СРАЗУ после банкета Ростропович увез меня в ресторан на ужин, где были только он, Галина Павловна и еще трое их друзей.

И в этом ресторане я вдруг услышал совершенно иного Ростроповича - не только гениального музыканта, но и гениального рассказчика. Ох, Саша! Если бы при мне была кинокамера или хотя бы магнитофон! Слава был в ударе, он много и, не хмелея, пил, я против него просто молокосос в этом вопросе. И он рассказывал байки из своей жизни - но как! Я слышал в узком кругу, в домашних компаниях и Аркадия Райкина, и Леонида Утесова, и Александра Галича, и Володю Высоцкого. Но я не помню, чтобы с таким юмором и артистизмом они рассказывали о себе. Ростропович рассказал о том, как после своего первого концерта в Париже он был зван к Пабло Пикассо, приехал к мэтру с виолончелью и с ящиком водки и к утру, находясь подшофе, подарил тому свой бесценный смычок - не просто подарил, а гвоздем выцарапал на нем "ПАБЛО от СЛАВЫ"! А жена Пикассо в ответ сорвала с себя бриллиантовую диадему на золотой цепи и надела на Ростроповича. За что Пикассо тут же устроил ей скандал, потому что, оказывается, это был первый подарок, который Пикассо сделал ей еще в начале их романа. А Ростропович, проснувшись наутро в цепи и бриллиантовой диадеме, которые ему и на фиг не были нужны, обнаружил, что у него нет смычка и играть ему нечем.
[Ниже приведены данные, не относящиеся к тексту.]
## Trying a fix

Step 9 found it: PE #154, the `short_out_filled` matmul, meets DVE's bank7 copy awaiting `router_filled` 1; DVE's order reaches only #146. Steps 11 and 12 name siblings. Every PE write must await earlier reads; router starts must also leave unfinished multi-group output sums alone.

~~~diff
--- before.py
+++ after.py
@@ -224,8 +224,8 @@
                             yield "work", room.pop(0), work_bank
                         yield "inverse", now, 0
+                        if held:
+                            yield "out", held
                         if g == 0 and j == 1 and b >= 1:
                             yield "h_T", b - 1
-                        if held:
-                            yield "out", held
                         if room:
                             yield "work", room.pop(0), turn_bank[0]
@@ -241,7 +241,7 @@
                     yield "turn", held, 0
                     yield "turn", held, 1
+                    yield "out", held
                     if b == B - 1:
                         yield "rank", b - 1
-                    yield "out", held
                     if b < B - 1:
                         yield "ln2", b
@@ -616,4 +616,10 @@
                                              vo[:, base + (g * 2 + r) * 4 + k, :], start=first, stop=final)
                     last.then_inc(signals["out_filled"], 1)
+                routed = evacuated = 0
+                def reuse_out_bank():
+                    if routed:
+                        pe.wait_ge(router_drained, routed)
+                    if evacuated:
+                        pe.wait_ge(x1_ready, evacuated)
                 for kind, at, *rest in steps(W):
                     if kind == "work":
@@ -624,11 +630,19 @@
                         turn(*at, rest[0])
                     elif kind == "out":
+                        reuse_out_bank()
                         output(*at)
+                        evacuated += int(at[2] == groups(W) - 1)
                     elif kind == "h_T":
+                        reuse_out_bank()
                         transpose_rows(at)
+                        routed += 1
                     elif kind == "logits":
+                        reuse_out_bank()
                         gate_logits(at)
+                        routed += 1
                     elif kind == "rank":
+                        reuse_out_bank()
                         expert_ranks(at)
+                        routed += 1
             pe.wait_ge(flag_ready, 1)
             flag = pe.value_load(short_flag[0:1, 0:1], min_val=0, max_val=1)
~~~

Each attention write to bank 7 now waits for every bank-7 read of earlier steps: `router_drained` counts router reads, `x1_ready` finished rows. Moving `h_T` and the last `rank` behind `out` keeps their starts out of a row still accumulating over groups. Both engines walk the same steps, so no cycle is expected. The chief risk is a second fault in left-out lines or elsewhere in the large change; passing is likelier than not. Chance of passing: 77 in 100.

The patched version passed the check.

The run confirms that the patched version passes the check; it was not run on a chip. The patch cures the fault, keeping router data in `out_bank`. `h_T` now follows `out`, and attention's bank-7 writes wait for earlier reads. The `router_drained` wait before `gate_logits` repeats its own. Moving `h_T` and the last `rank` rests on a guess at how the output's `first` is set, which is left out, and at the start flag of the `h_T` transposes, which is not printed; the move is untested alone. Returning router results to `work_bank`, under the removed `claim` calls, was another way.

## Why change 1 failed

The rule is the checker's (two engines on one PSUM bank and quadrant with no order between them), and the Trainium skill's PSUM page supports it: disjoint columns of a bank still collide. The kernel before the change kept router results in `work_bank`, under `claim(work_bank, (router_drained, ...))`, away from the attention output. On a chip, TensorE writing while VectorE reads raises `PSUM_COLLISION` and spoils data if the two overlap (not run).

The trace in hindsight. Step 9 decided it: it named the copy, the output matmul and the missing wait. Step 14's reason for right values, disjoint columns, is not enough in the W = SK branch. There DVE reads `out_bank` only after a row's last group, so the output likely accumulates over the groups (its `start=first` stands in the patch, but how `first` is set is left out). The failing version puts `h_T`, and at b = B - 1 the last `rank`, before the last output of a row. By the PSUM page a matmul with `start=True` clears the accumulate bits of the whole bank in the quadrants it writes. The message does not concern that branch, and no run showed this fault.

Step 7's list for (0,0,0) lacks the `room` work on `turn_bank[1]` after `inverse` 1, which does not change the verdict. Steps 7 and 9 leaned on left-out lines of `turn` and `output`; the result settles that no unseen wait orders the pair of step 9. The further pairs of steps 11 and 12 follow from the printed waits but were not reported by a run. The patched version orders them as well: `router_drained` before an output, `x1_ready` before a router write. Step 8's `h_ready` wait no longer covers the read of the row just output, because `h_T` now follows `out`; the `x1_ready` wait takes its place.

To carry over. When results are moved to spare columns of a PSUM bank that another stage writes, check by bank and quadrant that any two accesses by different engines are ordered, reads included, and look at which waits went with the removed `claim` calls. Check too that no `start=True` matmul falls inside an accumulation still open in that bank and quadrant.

Кстати, теперь тот смычок хранится в музее Пикассо на Французской Ривьере, и Ростропович готов отдать за него любые деньги, потому что второго такого смычка нет во всем мире, но директор музея отказывается не только продать смычок, но даже обменять на другой, тоже ростроповичский.

А после ресторана они повели меня к себе домой, где мы сидели на кухне, втроем пили чай, обсуждали всякие благотворительные проекты, а потом Ростропович сказал мне, что сегодня состоялся его последний концерт в России - новые российские "отвязные" критики пишут о нем гадости, и больше он играть здесь не будет.

- Как? - сказал я. - Ты же сам только что внушал мне, что нужно быть выше этой хулы и грязи!

- Нет, я больше тут не играю.

- Но ведь публика не виновата!

Однако он был непреклонен, и я подумал: а так ли верно, что публика не виновата в том, что пишут ее "отвязные" критики, что поют с экранов ее кумиры и что творят ее министры и правители?

Мы расстались в четыре утра, а в девять я снова был у него и, представь себе, застал у него уже человек десять певцов и певиц, которых он прослушивал в связи со своей постановкой оперы в Самаре. И тогда я понял, что значит слово "титан". Солженицын и Ростропович - два последних титана нашего века, это бесспорно. При этом я не знаю, какой титан Солженицын насчет выпивки и застольных баек, но что Ростропович титан в трех лицах - и в музыке, и в риторике, и в застолье - это я видел своими глазами. И потому втройне жаль, что мы не попали сегодня в Милан и не выпили с ним. Ты бы услышал великие байки великого человека!

- Городишко Наварра, - перебил Саша. - До Милана полста километров.